Astronomers have found a moon circling the third largest dwarf planet 2007 OR10 in the Kuiper Belt in the outskirts of our solar system. The discovery was made possible using the combined power of three space observatories, including NASA’s Hubble Space Telescope.

Kuiper Belt is a realm of icy debris—beyond Neptune—left over from our solar system’s formation. The dwarf planet 2007 OR10 is about 955 miles wide, and follows an eccentric orbit like Pluto. It was discovered in 2007 by astronomers Meg Schwamb, Mike Brown, and David Rabinowitz. Its distance from the Sun is about three times the distance between Pluto and Sun. Of the nine dwarf planets in the Kuiper Belt, only Eris and Pluto are larger than 2007 OR10.

The new discovery means moons have been found around almost all dwarf planets more than 600 miles across in the Kuiper Belt.
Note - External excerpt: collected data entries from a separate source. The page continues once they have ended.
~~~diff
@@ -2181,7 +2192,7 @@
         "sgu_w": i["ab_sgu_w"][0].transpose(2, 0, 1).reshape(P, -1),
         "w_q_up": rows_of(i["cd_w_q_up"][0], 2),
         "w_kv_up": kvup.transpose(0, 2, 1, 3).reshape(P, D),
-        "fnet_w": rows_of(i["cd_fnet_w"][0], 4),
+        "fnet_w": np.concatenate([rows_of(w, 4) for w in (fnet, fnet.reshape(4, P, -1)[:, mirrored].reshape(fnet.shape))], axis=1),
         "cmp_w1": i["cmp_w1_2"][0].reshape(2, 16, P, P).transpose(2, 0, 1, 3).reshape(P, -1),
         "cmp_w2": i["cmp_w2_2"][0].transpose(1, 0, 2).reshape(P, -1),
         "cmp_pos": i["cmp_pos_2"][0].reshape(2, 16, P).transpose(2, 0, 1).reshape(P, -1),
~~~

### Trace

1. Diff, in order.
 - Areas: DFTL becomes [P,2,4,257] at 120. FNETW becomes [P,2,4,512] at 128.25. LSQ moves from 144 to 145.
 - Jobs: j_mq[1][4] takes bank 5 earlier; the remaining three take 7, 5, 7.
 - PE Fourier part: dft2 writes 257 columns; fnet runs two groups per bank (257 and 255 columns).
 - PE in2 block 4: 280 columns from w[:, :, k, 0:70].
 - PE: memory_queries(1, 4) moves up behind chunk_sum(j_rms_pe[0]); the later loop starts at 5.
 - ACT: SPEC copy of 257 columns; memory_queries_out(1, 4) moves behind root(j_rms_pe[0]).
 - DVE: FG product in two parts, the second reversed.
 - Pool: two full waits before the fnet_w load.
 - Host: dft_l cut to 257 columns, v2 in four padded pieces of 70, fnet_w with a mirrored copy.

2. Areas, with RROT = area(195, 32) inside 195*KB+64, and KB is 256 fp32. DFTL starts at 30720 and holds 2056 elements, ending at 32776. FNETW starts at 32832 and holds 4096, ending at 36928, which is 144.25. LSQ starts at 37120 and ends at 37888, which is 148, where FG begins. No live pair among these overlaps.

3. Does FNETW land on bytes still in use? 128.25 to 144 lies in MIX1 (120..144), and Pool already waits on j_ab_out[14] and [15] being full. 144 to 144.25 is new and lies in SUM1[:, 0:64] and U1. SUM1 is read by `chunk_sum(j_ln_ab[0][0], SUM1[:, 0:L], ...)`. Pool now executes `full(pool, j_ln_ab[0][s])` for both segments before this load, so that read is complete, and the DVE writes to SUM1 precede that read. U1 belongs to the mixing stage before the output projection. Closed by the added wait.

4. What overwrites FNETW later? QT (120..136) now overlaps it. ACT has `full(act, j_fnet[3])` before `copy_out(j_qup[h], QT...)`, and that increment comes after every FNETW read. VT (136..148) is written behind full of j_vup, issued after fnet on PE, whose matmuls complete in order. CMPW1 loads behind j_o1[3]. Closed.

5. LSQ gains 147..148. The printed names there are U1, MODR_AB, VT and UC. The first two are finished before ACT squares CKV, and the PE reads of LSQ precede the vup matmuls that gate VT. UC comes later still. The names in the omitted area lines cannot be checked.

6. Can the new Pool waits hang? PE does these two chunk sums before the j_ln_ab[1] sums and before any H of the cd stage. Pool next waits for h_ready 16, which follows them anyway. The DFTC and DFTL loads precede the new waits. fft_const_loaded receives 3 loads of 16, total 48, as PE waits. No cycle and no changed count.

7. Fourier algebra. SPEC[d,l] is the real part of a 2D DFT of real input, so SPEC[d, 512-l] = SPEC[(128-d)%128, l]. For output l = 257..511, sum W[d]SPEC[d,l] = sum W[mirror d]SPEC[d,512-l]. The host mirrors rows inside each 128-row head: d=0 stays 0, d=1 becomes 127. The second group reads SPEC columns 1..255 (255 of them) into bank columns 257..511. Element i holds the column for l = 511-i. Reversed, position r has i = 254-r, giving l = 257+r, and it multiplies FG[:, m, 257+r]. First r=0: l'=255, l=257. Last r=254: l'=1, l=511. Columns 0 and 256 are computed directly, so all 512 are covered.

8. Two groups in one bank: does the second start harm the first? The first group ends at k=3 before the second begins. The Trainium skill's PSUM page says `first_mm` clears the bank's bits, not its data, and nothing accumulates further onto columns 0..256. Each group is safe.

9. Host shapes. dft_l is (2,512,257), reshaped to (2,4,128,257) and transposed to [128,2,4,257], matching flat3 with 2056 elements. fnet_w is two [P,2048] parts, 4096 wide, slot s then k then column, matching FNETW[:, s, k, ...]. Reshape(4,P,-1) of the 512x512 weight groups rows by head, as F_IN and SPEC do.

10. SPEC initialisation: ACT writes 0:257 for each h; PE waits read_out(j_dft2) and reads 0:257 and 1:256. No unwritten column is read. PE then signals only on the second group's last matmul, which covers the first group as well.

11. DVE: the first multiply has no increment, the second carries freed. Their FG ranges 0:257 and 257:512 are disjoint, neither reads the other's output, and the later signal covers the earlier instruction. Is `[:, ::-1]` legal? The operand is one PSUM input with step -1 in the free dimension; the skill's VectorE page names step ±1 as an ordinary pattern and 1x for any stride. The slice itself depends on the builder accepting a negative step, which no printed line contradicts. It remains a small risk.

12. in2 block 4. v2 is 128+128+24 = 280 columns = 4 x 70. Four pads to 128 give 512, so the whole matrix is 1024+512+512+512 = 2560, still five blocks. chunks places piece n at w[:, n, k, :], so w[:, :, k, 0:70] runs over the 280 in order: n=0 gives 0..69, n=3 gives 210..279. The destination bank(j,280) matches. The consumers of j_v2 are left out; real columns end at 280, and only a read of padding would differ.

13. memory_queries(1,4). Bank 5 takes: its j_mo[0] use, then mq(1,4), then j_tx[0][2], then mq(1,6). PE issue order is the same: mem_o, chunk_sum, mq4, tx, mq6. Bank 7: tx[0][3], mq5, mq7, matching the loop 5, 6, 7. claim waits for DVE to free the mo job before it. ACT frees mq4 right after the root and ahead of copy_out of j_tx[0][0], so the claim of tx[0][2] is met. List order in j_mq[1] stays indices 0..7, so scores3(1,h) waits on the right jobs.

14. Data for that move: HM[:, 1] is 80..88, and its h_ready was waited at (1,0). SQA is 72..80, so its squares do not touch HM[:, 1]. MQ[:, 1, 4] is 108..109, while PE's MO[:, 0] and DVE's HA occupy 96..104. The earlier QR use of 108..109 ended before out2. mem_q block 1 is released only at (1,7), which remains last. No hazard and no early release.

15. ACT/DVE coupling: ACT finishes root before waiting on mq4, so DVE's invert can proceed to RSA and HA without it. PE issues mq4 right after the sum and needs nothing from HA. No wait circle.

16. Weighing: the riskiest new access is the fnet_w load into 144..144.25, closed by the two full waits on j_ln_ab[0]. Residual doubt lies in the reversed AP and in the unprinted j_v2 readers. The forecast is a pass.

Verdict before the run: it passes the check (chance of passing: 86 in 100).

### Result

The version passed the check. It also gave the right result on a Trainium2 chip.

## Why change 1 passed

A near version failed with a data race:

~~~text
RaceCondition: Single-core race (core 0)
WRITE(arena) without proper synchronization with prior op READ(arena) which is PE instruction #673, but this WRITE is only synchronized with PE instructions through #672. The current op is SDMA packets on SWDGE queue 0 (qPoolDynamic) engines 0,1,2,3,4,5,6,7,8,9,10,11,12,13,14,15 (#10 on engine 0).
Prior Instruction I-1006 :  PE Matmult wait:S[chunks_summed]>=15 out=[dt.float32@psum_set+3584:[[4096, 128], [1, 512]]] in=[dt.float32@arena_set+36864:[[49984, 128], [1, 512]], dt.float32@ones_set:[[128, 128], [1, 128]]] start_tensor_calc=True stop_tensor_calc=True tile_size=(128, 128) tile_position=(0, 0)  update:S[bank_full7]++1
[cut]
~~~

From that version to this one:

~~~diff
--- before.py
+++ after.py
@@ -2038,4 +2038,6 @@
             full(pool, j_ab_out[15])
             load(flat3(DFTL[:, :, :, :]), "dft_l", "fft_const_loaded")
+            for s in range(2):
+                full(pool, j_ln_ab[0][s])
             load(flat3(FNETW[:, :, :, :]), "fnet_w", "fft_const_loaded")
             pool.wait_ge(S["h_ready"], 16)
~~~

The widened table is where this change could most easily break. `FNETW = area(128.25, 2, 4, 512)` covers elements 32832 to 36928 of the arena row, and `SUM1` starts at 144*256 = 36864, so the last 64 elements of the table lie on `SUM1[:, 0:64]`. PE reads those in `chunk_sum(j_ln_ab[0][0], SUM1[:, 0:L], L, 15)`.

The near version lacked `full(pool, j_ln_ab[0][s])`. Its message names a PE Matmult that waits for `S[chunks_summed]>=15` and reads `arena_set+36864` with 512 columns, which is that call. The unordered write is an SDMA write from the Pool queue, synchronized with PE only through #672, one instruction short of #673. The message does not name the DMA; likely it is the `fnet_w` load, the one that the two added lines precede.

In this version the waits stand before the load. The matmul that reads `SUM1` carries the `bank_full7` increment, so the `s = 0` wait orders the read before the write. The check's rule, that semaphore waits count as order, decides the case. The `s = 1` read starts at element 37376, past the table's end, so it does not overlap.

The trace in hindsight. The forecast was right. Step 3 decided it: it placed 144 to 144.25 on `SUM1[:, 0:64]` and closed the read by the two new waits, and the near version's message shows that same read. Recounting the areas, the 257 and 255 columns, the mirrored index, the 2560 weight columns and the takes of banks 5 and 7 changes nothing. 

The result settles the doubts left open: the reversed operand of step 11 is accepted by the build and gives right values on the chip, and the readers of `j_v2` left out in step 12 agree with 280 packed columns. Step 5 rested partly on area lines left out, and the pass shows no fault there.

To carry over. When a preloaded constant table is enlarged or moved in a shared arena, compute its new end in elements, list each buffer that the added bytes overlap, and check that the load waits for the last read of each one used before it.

“The discovery of satellites around all of the known large dwarf planets – except for Sedna – means that at the time these bodies formed billions of years ago, collisions must have been more frequent, and that’s a constraint on the formation models,” said Csaba Kiss of the Konkoly Observatory in Hungary, and the lead author of the study.

“If there were frequent collisions, then it was quite easy to form these satellites,” said Kiss.

Astronomers spotted the moon in archival images of 2007 OR10 taken by the Hubble Telescope. The first indications of the new moon were given by NASA’s Kepler Space Telescope that suggested that 2007 OR10 was rotating more slowly than usual—a rotation period of 45 hours.

“Typical rotation periods for Kuiper Belt Objects are under 24 hours,” Kiss said.

“We looked in the Hubble archive because the slower rotation period could have been caused by the gravitational tug of a moon. The initial investigator missed the moon in the Hubble images because it is very faint,” he said.

The astronomers then looked to the archive images of the Hubble Space Telescope, whose Wide Field Camera 3 had captured the moon twice during two different observation runs in 2009 and 2010.

“The initial investigator missed the moon in the Hubble images because it is very faint,” said. Csaba Kiss.

Researchers then used heat measurements of 2007 OR10 taken by the Herschel Space Observatory in the past. The intent was to estimate the size of the moon.

According to scientists, the moon is gravitationally bound to 2007 OR10 because it moves with the dwarf planet, as seen against a background of stars. It is estimated to be about 240 kilometres to 400 kilometres in diameter.

The detailed findings of the study have been published in The Astrophysical Journal Letters.